[Dataset excerpts — start]
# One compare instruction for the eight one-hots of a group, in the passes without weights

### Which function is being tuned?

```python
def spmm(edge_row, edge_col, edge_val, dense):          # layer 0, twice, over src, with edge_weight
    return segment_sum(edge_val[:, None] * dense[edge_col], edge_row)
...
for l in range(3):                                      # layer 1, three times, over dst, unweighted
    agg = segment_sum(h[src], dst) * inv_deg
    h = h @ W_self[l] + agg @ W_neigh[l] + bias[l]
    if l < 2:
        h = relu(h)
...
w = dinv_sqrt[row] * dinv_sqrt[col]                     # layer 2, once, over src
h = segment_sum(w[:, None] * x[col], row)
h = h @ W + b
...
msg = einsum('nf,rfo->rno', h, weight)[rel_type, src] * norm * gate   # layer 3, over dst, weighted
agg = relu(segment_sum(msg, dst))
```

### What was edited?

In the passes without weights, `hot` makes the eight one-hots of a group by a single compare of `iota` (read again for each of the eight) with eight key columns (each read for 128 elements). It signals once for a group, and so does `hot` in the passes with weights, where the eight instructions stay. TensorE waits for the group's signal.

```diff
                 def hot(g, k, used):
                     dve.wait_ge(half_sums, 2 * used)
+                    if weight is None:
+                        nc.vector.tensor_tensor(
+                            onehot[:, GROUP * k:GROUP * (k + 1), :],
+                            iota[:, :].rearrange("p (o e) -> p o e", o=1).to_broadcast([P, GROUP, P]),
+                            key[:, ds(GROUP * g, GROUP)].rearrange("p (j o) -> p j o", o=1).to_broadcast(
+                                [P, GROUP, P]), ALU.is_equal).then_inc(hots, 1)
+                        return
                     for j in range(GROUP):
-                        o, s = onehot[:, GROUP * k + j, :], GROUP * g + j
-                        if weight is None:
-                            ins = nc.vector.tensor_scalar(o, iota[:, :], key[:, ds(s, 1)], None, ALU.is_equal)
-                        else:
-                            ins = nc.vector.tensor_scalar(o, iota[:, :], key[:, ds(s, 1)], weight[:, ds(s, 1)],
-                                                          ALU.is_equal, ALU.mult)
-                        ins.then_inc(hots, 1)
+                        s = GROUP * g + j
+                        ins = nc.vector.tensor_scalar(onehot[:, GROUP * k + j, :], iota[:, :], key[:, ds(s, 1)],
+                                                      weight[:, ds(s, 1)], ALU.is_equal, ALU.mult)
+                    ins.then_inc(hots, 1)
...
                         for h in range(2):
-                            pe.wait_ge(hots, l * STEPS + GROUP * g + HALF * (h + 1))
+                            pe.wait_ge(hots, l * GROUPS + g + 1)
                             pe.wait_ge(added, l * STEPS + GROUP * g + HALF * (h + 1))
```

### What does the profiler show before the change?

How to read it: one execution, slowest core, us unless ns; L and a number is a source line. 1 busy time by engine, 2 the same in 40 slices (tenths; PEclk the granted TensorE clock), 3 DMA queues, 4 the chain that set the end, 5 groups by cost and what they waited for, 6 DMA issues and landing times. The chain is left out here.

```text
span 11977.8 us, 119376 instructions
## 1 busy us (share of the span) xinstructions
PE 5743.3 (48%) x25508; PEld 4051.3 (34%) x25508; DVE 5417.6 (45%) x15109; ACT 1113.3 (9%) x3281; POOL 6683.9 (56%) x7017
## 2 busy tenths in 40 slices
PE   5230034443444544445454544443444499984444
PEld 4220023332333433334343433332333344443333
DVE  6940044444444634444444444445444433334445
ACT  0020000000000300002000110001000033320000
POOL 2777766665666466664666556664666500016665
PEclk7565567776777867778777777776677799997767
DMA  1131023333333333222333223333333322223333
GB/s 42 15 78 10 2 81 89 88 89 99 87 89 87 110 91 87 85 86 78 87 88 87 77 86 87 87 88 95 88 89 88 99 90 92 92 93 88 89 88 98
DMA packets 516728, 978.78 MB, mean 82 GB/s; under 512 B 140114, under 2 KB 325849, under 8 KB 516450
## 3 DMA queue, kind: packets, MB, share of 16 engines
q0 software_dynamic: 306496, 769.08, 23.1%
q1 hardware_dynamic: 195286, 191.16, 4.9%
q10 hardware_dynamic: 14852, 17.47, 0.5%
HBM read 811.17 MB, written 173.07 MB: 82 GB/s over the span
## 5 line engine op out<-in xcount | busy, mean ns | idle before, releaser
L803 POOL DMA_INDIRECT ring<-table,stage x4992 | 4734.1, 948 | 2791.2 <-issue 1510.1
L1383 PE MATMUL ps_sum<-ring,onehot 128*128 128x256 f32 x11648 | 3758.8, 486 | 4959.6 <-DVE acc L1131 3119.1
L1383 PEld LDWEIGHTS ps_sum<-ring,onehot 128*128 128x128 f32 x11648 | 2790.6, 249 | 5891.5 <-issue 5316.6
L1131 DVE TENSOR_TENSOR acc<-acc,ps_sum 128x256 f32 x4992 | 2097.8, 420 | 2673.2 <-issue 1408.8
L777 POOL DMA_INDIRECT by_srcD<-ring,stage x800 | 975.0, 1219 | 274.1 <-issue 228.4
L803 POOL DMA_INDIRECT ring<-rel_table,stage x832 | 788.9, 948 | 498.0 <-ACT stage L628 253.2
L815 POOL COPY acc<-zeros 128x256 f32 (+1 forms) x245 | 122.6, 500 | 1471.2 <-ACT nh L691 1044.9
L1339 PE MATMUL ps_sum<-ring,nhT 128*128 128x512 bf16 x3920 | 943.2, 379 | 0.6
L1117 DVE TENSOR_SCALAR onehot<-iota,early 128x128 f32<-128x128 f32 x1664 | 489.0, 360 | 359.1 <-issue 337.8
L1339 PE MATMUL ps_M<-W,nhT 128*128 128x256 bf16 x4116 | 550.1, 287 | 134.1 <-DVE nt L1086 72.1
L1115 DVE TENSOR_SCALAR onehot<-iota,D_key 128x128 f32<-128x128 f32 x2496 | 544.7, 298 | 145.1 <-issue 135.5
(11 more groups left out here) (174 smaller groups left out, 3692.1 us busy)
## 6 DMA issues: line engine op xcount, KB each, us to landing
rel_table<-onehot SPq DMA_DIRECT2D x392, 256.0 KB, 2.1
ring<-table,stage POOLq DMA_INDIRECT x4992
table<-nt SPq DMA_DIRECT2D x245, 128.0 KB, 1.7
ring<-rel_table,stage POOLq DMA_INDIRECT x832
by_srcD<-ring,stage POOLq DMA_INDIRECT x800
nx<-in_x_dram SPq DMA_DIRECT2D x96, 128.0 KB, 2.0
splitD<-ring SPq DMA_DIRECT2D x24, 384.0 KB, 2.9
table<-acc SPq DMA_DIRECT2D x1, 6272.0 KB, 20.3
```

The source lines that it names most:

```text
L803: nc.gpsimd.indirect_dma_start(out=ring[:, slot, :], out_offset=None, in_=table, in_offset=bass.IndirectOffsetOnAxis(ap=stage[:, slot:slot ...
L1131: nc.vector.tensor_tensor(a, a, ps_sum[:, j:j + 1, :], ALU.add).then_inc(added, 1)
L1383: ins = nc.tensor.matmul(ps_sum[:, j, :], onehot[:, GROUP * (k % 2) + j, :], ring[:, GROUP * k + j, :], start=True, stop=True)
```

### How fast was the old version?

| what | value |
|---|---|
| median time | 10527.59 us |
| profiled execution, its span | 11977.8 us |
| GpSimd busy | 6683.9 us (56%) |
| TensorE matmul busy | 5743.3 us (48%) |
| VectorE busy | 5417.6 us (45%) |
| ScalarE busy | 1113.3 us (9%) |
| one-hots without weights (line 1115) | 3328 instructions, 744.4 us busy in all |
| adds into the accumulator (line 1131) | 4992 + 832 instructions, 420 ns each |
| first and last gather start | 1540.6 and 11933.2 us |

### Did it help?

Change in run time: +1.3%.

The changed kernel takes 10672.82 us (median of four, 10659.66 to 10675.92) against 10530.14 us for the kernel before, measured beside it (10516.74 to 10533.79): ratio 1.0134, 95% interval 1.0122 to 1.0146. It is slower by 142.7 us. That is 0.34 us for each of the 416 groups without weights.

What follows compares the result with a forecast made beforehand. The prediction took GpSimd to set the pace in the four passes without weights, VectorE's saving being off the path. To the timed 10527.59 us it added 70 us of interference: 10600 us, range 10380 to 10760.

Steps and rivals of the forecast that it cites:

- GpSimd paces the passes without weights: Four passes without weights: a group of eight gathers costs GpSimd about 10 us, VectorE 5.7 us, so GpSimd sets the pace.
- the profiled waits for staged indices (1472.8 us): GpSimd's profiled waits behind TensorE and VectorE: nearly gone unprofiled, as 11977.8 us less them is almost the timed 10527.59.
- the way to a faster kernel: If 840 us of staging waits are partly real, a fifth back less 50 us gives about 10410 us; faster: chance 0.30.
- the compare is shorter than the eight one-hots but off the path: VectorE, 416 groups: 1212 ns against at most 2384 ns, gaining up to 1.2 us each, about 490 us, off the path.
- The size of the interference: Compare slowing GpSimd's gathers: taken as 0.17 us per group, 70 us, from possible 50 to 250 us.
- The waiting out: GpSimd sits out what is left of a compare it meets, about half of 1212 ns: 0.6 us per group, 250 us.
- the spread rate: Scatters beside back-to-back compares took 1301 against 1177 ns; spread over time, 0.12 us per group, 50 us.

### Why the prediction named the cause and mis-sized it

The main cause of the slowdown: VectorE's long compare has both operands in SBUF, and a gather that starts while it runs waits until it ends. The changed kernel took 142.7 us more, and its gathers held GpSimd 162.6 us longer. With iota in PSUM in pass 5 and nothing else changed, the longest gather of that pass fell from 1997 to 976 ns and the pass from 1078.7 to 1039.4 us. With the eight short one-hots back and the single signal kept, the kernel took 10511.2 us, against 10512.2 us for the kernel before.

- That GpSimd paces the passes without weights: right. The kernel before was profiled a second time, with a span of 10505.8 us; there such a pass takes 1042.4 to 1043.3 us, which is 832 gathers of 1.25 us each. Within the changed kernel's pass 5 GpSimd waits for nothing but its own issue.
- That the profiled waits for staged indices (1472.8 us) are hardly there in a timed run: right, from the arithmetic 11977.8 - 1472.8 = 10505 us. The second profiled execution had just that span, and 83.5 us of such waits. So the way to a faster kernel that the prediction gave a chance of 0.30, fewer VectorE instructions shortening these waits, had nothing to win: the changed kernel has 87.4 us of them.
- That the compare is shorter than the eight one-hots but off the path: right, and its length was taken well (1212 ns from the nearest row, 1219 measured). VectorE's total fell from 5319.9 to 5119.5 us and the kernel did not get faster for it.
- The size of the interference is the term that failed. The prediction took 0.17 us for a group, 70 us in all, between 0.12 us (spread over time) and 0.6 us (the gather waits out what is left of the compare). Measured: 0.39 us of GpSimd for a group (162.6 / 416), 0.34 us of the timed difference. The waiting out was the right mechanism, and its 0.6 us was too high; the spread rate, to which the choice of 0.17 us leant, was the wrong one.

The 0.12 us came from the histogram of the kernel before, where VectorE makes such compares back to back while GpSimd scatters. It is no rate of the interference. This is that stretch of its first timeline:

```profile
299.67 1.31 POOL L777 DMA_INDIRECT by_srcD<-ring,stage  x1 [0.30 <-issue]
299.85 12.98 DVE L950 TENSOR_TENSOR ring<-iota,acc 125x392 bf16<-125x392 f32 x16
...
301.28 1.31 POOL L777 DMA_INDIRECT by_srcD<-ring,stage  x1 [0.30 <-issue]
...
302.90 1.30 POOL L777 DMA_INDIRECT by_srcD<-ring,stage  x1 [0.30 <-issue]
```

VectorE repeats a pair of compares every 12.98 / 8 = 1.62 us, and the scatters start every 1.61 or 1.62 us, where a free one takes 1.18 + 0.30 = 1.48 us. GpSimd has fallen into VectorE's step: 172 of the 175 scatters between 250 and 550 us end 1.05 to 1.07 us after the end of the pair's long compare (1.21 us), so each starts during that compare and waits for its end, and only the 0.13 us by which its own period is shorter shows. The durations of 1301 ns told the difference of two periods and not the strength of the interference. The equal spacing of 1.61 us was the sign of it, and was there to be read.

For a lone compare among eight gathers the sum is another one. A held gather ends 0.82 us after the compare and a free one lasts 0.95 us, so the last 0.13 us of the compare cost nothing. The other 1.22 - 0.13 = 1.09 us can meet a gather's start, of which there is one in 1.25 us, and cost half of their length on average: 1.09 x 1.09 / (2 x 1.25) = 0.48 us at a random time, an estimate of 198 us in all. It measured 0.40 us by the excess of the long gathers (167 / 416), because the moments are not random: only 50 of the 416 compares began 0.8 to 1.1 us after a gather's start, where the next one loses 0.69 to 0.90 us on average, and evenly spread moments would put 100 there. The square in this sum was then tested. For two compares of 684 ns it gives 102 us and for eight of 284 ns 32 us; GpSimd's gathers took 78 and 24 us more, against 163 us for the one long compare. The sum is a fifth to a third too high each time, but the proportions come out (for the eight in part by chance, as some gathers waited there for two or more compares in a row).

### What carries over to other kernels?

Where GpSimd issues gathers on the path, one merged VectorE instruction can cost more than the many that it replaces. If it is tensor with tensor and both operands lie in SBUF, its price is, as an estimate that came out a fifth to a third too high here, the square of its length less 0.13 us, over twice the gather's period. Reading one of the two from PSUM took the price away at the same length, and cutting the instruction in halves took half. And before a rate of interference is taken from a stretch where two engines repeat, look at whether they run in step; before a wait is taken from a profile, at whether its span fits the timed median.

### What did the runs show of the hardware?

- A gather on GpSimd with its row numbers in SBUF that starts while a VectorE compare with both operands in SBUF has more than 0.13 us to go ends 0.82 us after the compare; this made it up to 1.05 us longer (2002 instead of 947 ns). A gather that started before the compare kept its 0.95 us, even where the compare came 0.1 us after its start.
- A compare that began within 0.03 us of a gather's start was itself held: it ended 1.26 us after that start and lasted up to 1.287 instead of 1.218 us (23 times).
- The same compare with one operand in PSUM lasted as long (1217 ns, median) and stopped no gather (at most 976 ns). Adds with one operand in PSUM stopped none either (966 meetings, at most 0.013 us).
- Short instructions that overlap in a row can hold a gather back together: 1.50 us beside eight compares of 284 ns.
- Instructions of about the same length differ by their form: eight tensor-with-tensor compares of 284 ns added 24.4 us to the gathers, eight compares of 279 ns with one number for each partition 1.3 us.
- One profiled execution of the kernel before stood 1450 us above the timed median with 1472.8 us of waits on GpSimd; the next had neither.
[Dataset excerpts — finish]
Task description
From the listing, copy each line containing the word "mult".

Answer to the exercise
-                                                          ALU.is_equal, ALU.mult)
+                                                      weight[:, ds(s, 1)], ALU.is_equal, ALU.mult)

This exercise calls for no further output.